Trump y Hillary, entre lo malo y lo peor

En todo el mundo se están haciendo los análisis más dispares sobre el
significado de la victoria de Donald Trump en las elecciones
presidenciales de Estados Unidos, con los más diversos titulares.
El más significativo para mí ha sido el del senador chileno Alejandro
Navarro: «El triunfo de Donald Trump es un castigo a los gobiernos del establishment ».

Trump y Hillary, entre lo malo y lo peor
El senador hace una crítica más general, válida también para nosotros:
que los gobiernos progresistas que llegan al poder acaban, por presión
de la macroeconomía globalizada, haciendo políticas claramente
neoliberales en perjuicio de las clases más vulnerables.

Encuentro justa la interpretación de Navarro: «el castigo a los gobiernos del establishment
reside en que la gente se cansó de entregarle el poder a quien solo
ofrece más de lo mismo. Los electores optaron por Donald Trump, que si
bien representa lo peor de la cultura yankee, también supo
representar el hastío de los sectores precarizados por el
neoliberalismo, la globalización y los empleos precarios» (www.navarro.cl/sename ). Fueron estos los que votaron mayoritariamente por él y le ayudaron a conseguir la victoria.

Afirma también el senador algo que pocos creen: «no debemos olvidar que
en Estados Unidos, supuestamente el país más rico, poderoso e influyente
del planeta, viven 45 millones de personas en situación de pobreza o
cerca de ella, que comen diariamente gracias al ticket de alimentación
que el gobierno entrega a los trabajadores blancos y a los hijos de
inmigrantes que tienden a rechazar la llegada de nuevos inmigrantes por
considerar que su posición privilegiada está en riesgo».

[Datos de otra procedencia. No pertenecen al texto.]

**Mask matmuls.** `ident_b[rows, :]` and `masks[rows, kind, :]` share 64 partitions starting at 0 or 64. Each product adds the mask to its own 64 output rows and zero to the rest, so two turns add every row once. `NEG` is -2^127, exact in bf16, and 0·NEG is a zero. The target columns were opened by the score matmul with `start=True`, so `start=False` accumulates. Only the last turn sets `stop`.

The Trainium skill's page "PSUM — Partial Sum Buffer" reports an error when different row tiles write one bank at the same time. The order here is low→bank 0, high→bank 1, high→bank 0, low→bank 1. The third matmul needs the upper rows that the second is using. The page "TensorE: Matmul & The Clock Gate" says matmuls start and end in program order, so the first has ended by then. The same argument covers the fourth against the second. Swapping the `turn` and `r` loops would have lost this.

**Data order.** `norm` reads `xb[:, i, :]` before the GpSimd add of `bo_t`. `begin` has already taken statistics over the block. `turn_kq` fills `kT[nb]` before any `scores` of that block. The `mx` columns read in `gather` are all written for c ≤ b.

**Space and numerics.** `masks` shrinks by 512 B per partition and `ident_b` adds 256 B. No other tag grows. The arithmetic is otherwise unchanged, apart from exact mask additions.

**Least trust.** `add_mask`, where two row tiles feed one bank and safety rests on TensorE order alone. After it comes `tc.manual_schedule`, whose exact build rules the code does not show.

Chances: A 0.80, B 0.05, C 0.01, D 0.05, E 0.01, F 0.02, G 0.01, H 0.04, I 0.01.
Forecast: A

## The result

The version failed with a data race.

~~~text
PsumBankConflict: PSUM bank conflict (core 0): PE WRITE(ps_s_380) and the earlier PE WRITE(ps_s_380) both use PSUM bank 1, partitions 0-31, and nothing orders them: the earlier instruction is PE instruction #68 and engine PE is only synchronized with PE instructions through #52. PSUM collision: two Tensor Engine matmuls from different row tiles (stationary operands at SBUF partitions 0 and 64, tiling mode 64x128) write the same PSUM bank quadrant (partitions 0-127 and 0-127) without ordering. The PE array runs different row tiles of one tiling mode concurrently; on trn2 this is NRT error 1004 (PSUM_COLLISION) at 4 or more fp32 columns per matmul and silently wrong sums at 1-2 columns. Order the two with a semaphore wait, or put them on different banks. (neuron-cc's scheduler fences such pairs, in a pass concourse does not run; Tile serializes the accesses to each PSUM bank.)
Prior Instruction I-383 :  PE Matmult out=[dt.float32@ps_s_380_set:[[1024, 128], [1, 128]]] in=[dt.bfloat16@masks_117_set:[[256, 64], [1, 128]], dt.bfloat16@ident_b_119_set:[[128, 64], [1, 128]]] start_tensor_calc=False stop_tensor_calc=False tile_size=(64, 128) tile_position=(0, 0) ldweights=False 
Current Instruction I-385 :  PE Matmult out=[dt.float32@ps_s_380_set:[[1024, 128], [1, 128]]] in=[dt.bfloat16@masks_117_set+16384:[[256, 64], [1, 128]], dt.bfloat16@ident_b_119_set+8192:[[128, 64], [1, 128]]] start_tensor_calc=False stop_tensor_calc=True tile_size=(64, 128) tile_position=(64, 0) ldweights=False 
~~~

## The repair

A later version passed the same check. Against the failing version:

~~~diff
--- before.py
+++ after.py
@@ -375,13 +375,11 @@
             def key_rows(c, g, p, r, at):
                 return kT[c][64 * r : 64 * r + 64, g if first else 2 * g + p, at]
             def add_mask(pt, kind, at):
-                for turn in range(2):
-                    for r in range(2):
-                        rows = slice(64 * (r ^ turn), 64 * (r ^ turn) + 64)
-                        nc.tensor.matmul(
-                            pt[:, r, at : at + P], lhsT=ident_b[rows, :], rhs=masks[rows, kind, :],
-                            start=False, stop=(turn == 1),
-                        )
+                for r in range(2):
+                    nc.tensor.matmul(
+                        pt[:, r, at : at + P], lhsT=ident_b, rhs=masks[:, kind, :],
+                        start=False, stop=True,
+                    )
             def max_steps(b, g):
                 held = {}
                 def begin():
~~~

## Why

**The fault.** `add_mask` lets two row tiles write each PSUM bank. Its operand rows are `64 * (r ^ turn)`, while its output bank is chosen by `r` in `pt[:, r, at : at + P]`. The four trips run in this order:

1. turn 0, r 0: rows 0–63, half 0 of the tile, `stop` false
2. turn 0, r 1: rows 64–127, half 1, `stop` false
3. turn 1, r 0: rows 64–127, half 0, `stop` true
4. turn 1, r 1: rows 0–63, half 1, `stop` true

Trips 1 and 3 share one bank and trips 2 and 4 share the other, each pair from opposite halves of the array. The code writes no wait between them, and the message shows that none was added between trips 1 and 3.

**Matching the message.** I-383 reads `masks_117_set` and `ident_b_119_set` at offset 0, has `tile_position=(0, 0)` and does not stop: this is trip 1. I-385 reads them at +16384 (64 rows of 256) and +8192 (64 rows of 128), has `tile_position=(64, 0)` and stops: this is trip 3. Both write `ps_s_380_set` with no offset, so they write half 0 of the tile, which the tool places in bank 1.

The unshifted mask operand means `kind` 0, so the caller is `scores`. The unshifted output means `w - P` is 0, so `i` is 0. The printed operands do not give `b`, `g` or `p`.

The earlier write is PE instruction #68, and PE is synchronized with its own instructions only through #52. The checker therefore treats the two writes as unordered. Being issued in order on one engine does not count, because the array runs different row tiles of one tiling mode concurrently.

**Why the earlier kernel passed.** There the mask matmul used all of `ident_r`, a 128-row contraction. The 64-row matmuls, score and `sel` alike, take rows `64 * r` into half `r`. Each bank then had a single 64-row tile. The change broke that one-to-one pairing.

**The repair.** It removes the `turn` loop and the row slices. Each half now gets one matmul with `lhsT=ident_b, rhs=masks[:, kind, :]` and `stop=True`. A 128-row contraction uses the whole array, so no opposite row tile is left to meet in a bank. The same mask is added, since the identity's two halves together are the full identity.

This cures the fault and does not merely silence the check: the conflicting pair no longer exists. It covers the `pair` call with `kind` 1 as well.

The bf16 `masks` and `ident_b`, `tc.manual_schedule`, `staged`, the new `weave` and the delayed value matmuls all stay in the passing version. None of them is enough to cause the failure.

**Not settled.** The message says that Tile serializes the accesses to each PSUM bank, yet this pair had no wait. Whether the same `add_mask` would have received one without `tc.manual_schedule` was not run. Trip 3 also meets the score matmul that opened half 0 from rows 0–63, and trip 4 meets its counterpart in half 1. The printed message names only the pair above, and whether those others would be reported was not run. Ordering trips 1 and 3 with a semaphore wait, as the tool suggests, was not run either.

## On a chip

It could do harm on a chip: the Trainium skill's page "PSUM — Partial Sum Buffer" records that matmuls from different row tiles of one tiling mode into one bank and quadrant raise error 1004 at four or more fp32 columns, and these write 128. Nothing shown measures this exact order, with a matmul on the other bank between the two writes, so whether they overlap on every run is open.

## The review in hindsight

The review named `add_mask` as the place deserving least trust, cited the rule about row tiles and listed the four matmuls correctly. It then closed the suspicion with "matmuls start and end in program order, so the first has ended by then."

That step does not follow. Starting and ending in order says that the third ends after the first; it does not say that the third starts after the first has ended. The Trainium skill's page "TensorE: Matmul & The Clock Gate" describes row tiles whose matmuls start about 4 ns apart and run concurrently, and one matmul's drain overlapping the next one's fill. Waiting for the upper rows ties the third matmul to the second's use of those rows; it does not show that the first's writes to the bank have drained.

Si Trump representa lo peor, lo malo lo revela Hillary. No son pocos los
analistas dentro de Estados Unidos que llamaban la atención para el
riesgo que suponía la elección de Hillary Clinton como presidenta. Cito
entre otros a uno, Jeffrey Sachs, considerado uno de los mayores
especialistas mundiales en la relación entre economía, pobreza y
desigualdad social. Es profesor de la Universidad de Columbia y publicó
un artículo que reproduje en mi blog del 8/02/2016. En él enumera los
muchos desastres de la política de Hillary cuando era Secretaria de
Estado.

Se titula: Hillary is the Candidate of the War Machine, Hillary
es la candidata de la máquina de guerra. La primera frase resume un
largo razonamiento: «No hay duda de que Hillary es la candidata Wall
Street. Más peligroso aún es que ella es la candidata del complejo
militar-industrial; apoyó todas las guerras solicitadas por el estado de
seguridad estadounidense, dirigido por los militares y la CIA».

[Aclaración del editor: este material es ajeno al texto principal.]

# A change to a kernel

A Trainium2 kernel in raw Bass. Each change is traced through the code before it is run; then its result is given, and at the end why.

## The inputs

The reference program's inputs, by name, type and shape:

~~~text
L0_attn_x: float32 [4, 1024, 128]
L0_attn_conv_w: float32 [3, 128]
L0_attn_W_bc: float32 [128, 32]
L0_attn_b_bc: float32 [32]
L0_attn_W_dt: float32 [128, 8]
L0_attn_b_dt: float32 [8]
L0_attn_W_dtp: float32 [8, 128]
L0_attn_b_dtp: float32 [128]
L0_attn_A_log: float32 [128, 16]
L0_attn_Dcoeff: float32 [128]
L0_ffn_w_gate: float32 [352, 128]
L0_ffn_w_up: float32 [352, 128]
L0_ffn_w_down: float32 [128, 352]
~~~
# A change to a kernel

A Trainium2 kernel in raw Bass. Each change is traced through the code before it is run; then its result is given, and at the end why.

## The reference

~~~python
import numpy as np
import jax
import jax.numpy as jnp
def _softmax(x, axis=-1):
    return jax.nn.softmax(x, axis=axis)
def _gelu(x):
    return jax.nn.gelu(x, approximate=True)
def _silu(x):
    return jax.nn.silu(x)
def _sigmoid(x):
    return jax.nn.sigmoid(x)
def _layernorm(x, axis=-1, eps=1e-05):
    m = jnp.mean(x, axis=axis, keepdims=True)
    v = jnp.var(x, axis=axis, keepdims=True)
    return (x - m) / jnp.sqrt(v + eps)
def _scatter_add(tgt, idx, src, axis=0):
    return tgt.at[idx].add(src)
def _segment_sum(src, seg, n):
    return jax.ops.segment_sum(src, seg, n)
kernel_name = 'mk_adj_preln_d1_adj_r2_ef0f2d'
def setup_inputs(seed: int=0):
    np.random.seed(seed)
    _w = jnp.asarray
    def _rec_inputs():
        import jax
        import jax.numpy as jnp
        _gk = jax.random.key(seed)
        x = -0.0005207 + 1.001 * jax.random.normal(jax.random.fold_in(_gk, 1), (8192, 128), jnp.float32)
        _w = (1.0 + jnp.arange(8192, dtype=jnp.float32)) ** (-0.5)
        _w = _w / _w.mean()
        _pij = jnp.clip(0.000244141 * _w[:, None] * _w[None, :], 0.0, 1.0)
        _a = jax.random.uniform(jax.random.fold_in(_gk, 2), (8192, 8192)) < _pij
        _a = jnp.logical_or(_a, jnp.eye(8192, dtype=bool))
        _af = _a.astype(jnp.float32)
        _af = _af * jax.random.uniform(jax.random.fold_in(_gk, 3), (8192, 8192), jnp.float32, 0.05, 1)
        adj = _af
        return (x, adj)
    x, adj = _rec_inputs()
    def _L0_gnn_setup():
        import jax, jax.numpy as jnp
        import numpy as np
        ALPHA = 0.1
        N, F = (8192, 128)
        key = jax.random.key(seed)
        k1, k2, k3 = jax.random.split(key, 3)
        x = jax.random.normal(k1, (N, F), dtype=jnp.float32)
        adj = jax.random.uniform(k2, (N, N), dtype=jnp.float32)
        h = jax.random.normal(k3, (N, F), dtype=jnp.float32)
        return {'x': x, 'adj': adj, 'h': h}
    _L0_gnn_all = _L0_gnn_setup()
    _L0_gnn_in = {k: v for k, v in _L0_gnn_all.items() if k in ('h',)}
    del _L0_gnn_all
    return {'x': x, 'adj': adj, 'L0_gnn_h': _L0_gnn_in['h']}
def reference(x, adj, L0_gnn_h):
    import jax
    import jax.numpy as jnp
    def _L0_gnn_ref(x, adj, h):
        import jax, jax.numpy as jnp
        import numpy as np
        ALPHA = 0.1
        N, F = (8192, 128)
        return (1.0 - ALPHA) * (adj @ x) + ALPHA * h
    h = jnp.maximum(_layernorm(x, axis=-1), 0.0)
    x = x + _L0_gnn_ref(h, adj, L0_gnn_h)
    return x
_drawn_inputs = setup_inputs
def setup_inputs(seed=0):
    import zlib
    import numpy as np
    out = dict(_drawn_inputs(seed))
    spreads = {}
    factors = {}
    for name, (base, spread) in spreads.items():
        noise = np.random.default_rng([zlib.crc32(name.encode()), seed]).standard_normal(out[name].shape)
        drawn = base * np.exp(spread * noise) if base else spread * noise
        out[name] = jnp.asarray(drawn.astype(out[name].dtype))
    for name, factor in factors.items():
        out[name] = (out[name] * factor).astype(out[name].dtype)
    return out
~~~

Aunque demócrata, ella es, según Sachs, una ferviente neocon. Incentivó
las guerras contra Irak, todas las del norte de África y contra Siria.
Encontró hilarante declarar sobre Kadafi: We came, we saw, he died
(vinimos, vimos y él murió). Siendo todavía Secretaria de Estado
intentó reiniciar la Guerra Fría con Rusia, a propósito de la conquista
de Crimea y de la guerra en Ucrania. El balance final que hace Sachs de
las acciones torpes de Hillary como Secretaria de Estado es devastador:
«desde cualquier punto de vista que consideremos, ella batió el record
de los desastres» (www.JeffDSachs.com ).

Todo esto no nos sorprende, como demuestra con un análisis detallado Moniz Bandeira en su reciente libro de denuncia: El desorden mundial: el espectro de la dominación total
(Leya 2016), donde estudia la violencia del imperio estadounidense.
Obama, a excepción de las relaciones con Cuba, continuó con la misma
lógica belicista de Bush. Fue aún peor, diría por ejemplo, un verdadero
criminal de guerra, pues por estricta orden personal suya mandó atacar
con drones y aviones no tripulados a los líderes árabes, acabando con la
mayoría de ellos (p.476-477).

Con la victoria de Trump, cuyo enigma todavía hay que descifrar, nos
liberamos de un liderazgo belicoso, el de Hillary, que como política de
estado había elegido la violencia militar como forma de resolver los
problemas sociales mundiales.

No sabemos qué mundo tendremos de aquí en adelante con la presidencia de
Trump. Ojalá sea menos belicoso y desdiga en la práctica las medidas
duras prometidas contra inmigrantes, mejicanos y musulmanes.